My anxiety level was off the charts every day, but my clarity level was also much higher than it had ever been. I saw that what I wanted for my children was for them to find what lights them up in life and gives them energy. And here I was just taking whatever seemed to come along, just trying to get by from day to day.

What kind of example was I showing them?

In my brokenness and inability, I started to think about what I really wanted to do and what I would be willing to trade to do it, and I started to see so many other possibilities all around me.

I began to see that there are ways of living and working and creating that don't have to involve me giving up important parts of my health and future for. Even though I was still in my circumstances, life and possibility were unfolding before me in new, fresh ways. 

That's my story, or part of it anyway. I wrote this in hope that reading it might help you find the space to ask the question: What are you trading? What are you giving up and giving in to simply because it feels like there aren't all that many possibilities? 

Are you trading your health?

Are you trading your emotional well-being? 

Are you spending your precious time and life on things that take your energy and never give it back?

I just want you to know that life can be different. Even if things are hard, they can be better. It is possible to move from hoping there is a light at the end of the tunnel, to realizing that the light is all around if only you have the eyes to look for it. 

If you're like I was and have been going from one thing to another just because there don't seem to be any other options, I hope you start questioning the things that feel like hopelessness and drudgery. Life doesn't have to be that way.
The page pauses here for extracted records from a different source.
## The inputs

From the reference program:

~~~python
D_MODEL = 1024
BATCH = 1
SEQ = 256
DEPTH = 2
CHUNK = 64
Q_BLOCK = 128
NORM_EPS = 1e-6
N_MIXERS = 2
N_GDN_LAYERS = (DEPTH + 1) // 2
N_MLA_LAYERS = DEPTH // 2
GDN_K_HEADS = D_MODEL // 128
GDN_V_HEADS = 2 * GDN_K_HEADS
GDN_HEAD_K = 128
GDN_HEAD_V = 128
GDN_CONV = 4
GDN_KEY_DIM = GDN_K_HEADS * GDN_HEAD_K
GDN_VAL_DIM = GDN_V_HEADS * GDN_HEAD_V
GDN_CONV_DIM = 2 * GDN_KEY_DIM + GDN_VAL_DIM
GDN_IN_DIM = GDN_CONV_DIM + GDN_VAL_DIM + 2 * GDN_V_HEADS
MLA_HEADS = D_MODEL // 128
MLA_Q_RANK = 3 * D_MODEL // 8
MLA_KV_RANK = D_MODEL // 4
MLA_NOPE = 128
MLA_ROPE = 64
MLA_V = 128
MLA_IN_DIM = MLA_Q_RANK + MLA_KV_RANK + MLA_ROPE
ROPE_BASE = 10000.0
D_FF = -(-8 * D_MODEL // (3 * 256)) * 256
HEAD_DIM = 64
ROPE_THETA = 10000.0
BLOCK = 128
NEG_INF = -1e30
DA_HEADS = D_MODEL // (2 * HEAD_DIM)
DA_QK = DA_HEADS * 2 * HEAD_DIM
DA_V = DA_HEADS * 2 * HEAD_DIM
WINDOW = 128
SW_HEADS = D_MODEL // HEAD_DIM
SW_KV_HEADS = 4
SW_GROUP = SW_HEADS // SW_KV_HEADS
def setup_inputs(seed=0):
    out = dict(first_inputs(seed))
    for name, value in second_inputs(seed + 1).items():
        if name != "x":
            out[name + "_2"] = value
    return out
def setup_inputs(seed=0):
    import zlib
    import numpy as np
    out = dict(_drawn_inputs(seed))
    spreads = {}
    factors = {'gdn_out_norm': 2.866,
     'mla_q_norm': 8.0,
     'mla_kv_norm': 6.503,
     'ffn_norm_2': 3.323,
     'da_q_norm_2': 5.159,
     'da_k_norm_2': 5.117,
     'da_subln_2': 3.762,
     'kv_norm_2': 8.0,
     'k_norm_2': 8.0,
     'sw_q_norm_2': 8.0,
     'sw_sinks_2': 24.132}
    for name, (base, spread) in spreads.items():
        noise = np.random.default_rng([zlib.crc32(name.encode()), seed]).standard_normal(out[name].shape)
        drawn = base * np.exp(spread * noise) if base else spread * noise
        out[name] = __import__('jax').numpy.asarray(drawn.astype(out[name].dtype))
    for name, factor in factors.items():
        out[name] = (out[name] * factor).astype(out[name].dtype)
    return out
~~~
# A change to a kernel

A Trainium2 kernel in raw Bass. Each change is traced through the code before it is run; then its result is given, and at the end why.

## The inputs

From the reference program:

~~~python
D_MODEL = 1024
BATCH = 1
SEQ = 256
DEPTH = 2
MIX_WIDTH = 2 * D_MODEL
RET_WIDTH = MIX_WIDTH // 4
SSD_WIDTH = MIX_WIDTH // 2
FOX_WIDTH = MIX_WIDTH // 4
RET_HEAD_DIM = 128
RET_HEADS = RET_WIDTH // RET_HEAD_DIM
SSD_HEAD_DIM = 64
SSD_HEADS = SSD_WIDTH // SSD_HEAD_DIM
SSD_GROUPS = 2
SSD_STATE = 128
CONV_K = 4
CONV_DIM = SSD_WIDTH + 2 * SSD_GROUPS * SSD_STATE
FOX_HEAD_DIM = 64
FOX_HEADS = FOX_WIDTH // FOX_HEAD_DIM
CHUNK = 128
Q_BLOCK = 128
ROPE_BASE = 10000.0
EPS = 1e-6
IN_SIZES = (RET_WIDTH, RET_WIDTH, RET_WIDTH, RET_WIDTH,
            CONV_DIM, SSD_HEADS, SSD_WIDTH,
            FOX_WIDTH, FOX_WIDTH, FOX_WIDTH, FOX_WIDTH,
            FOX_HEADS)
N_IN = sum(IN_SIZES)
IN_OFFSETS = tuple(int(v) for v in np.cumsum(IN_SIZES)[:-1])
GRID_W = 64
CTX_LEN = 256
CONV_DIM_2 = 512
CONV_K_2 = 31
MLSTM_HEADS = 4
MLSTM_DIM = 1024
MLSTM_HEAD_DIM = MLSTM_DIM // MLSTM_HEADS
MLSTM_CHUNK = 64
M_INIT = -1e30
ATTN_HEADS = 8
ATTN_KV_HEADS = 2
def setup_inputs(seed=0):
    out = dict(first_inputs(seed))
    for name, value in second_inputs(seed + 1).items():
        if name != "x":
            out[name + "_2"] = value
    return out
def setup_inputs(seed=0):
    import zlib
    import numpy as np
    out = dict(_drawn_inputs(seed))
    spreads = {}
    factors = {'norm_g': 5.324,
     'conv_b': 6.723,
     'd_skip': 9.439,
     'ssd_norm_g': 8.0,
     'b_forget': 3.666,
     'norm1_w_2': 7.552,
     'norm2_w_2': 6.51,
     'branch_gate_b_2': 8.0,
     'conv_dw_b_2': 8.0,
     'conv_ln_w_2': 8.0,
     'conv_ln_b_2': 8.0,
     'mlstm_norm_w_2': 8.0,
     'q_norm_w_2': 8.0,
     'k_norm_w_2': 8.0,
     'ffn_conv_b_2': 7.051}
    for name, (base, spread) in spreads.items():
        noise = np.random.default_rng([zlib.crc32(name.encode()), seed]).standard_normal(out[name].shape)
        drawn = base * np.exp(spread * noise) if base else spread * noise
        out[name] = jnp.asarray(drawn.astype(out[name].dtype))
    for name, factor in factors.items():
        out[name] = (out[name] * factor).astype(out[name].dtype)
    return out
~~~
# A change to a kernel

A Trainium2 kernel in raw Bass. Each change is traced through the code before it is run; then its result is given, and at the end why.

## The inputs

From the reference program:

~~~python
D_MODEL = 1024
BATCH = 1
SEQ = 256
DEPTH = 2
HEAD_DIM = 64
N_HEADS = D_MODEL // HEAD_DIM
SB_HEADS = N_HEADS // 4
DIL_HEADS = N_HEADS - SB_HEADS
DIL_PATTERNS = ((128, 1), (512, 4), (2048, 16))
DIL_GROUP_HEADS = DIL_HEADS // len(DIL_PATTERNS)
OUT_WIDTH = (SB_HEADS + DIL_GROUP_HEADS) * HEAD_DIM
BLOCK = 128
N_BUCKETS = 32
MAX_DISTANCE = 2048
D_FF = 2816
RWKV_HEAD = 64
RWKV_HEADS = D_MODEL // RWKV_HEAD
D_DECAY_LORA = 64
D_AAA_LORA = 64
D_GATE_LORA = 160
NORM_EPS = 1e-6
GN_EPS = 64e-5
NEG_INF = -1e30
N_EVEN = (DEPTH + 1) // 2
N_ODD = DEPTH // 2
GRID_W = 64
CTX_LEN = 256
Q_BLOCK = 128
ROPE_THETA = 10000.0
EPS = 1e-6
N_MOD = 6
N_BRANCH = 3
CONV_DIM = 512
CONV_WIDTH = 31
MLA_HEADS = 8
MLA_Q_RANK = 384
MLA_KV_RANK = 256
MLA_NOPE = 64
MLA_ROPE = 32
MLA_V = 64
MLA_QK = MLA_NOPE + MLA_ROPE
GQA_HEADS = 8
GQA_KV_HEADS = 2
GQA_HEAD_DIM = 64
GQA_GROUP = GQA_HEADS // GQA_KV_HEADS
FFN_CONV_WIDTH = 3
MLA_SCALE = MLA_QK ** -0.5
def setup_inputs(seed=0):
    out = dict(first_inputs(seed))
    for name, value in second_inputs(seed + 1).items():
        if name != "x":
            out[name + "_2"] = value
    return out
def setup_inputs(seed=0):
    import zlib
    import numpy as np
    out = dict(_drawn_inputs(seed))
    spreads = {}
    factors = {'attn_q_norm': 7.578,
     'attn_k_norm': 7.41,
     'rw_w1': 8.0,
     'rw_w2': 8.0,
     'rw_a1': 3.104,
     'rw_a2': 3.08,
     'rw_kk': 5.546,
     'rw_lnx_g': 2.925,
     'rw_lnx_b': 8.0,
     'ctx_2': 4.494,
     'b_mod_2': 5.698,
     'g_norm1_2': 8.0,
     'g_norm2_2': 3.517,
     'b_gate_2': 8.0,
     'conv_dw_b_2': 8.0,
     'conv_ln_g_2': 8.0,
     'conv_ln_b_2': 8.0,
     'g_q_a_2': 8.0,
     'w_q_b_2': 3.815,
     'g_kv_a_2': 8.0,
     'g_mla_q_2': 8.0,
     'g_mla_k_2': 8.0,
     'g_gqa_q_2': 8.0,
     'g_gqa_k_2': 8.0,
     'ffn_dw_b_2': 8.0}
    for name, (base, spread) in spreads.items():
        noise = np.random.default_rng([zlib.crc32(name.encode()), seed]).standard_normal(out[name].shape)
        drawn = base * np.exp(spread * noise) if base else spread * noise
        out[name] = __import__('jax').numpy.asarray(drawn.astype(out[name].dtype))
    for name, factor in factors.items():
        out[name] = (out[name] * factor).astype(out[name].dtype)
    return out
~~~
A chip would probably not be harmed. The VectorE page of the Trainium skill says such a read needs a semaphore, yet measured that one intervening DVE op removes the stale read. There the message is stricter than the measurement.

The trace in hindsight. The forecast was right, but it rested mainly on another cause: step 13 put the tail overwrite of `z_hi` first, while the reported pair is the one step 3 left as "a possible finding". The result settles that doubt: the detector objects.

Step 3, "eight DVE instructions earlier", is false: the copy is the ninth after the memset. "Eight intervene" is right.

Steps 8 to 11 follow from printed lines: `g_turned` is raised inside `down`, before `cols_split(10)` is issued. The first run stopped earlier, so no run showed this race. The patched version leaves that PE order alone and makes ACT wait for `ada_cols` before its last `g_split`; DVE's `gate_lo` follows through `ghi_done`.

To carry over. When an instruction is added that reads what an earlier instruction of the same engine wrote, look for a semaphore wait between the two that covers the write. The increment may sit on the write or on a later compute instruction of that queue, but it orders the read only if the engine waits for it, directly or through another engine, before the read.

It doesn't change overnight. I'm back to construction, and Alicia and I are still doing a little bit of photography this summer. But my carpentry work is feeling really good right now, and I've taken a more proactive approach to our photography business. 

I'm learning how to understand my emotions and manage my anxiety. The future feels open instead of narrow, and I am moving steadily toward what gives me energy, toward what I feel I was made for.

I'm also learning to listen to pain and making needed changes to my behavior while I have the chance, instead of ignoring my pain and pushing through until it is too late.

We're all born with infinite possibility. Listen to the pain in your life. Let hopelessness and frustration remind you to revisit the trades you are making in your life. 

Your future can be wide open, but only if your eyes are wide open first.